Lamento profundamente a manutenção da restrição ao direito de voto dos emigrantes, grande entorse aos princípios democráticos, que é o impedimento de votarem na eleição do Presidente da República (artigo 124.º).
Também me merece reservas o tratamento do Tribunal Constitucional num título autónomo, separado dos tribunais, pelas razões já publicamente explicitadas pelo Professor Jorge Miranda.
No que se refere às Regiões Autónomas penso que a maior parte das expectativas foram goradas. Avançou-se alguma coisa na consolidação da autonomia, mas mantiveram-se disposições criticáveis, nomeadamente o artigo 230.º, eivado de desconfiança quase ansiosa e que não tem qualquer justificação. Foi pena que não se tivesse ainda acordado mexer na originalidade herdada da Assembleia Constituinte que é o Ministro da República.
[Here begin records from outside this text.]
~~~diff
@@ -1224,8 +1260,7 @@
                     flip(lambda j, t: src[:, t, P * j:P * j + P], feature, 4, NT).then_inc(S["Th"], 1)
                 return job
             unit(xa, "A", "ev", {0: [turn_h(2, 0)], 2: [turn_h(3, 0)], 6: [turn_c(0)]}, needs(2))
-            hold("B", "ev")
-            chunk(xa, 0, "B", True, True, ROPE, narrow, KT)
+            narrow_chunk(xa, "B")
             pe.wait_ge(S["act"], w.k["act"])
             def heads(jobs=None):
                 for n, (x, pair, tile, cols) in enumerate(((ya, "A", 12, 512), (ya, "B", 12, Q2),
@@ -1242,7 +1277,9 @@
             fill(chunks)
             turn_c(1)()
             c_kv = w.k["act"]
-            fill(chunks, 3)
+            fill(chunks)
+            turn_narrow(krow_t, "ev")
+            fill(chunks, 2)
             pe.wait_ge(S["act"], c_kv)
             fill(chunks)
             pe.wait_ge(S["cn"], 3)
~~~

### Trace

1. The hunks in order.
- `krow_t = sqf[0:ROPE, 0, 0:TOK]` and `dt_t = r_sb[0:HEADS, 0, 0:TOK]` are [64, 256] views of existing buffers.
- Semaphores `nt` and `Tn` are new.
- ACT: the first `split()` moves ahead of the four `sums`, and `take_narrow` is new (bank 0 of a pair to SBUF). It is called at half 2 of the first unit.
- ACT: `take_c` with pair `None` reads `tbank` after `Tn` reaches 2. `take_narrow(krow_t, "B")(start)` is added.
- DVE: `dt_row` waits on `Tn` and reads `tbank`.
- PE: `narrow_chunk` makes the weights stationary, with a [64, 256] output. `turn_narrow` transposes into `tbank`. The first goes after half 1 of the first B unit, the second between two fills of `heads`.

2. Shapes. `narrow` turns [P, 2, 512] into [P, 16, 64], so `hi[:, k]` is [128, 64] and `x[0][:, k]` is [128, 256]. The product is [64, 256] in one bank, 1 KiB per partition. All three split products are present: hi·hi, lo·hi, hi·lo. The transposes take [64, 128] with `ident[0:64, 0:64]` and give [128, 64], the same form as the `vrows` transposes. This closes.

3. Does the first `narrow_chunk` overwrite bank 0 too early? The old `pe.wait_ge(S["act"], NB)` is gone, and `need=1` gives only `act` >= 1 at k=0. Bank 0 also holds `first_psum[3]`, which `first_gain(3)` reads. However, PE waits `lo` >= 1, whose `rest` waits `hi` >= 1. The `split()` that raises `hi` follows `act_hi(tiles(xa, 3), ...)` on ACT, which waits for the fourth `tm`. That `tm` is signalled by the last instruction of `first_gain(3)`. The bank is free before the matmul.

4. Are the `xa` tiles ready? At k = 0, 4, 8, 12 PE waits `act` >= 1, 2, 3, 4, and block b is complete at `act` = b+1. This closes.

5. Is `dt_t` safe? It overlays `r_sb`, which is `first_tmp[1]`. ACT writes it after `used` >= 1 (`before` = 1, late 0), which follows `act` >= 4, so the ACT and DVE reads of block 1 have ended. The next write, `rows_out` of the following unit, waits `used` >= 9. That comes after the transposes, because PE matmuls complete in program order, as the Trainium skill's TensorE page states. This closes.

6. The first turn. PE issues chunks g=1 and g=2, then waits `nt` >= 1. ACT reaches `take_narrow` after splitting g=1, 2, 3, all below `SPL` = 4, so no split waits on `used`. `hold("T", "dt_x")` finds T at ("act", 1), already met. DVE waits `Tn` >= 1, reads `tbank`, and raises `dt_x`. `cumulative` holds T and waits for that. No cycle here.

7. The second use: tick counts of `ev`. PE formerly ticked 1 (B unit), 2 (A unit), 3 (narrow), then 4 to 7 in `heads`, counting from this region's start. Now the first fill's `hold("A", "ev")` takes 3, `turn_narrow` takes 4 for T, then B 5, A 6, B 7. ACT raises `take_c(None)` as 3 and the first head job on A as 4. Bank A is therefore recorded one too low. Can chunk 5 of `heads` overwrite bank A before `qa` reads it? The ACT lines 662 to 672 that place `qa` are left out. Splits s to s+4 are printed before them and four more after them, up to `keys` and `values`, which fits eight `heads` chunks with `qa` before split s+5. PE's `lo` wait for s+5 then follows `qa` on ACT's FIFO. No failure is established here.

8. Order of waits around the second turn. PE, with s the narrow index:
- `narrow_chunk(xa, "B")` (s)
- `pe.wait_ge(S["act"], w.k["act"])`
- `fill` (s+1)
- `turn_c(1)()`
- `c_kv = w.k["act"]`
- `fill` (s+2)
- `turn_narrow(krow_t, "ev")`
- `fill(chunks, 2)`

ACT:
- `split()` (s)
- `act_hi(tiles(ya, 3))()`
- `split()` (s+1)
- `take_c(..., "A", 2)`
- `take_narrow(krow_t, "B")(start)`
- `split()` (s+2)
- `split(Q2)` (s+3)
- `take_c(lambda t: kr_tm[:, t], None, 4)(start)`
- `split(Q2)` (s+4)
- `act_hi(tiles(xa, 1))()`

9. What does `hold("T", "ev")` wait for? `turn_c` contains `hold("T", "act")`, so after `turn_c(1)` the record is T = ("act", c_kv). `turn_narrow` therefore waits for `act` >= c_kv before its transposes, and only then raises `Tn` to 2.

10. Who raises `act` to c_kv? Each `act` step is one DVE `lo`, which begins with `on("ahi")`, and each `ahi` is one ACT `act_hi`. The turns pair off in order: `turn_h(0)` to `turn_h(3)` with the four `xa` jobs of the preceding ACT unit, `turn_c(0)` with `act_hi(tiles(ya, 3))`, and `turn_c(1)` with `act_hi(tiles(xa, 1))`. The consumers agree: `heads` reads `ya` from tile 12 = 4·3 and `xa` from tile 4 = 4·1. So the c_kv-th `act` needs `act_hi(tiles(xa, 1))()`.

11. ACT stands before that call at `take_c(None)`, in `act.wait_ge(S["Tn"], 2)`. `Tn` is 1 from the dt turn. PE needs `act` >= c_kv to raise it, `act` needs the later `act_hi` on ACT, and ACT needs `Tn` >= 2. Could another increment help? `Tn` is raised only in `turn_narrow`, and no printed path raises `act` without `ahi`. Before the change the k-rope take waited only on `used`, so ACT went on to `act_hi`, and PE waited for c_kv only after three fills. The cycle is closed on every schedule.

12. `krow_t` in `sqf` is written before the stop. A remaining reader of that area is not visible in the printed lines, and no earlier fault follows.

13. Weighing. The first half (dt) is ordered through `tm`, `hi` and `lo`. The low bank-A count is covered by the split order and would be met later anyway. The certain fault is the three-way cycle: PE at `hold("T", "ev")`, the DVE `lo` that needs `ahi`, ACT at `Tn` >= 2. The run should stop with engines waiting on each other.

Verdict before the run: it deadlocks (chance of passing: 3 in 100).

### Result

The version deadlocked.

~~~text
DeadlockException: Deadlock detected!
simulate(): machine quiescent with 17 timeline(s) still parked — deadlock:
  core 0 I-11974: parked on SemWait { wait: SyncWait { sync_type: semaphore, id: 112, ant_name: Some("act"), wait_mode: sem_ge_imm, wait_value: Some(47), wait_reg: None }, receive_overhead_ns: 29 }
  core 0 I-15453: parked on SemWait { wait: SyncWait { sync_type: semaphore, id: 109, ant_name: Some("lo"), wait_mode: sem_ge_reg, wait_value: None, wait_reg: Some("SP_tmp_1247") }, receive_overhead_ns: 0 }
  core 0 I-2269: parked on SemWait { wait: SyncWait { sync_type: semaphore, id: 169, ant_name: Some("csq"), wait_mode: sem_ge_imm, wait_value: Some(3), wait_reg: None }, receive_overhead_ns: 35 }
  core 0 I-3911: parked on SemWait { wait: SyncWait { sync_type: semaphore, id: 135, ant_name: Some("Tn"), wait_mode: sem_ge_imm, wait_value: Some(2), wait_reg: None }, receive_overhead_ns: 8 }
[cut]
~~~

O seu estatuto continua ambíguo, acumulando funções representativas, políticas e administrativas. Sem mandato delimitado no tempo, dependendo do Presidente da República, mas tendo assento em Conselho de Ministros, é ria verdade uma originalidade em termos de Direito Comparado, cuja subsistência acabará por ser posta em causa.
Foram em geral positivas as alterações no título referente ao Poder Local, excepto o absurdo relevo dado às organizações de moradores, ficam quase em pé de igualdade com as autarquias, incluindo a instituição milenária que é o município!
Se no título referente à Administração Pública houve avanços muito notáveis para lá do já mencionado reforço dos direitos dos administrados, o acesso quase sem limite aos arquivos e registos, nos termos do n.º 2 do artigo 268.º, parece-me excessivo pelas doutas razões expostas pelo Sr. Deputado Mário Raposo em declaração de voto sobre aquele preceito.
No que diz respeito à parte relativa à garantia e revisão da constituição, mantenho a opinião, sustentada por Francisco Sá Carneiro, que é a seguinte: a inconstitucionalidade por omissão não tem razão de ser numa democracia consolidada, bem como a própria fiscalização preventiva da constitucionalidade (in «Uma Constituição para os anos 50», p. 172). Acrescento reservas à nova redacção do artigo 281.º (fiscalização abstracta da constitucionalidade e da legalidade). O sistema previsto, pela sua amplitude, não acautela devidamente o princípio fundamental da segurança do Direito.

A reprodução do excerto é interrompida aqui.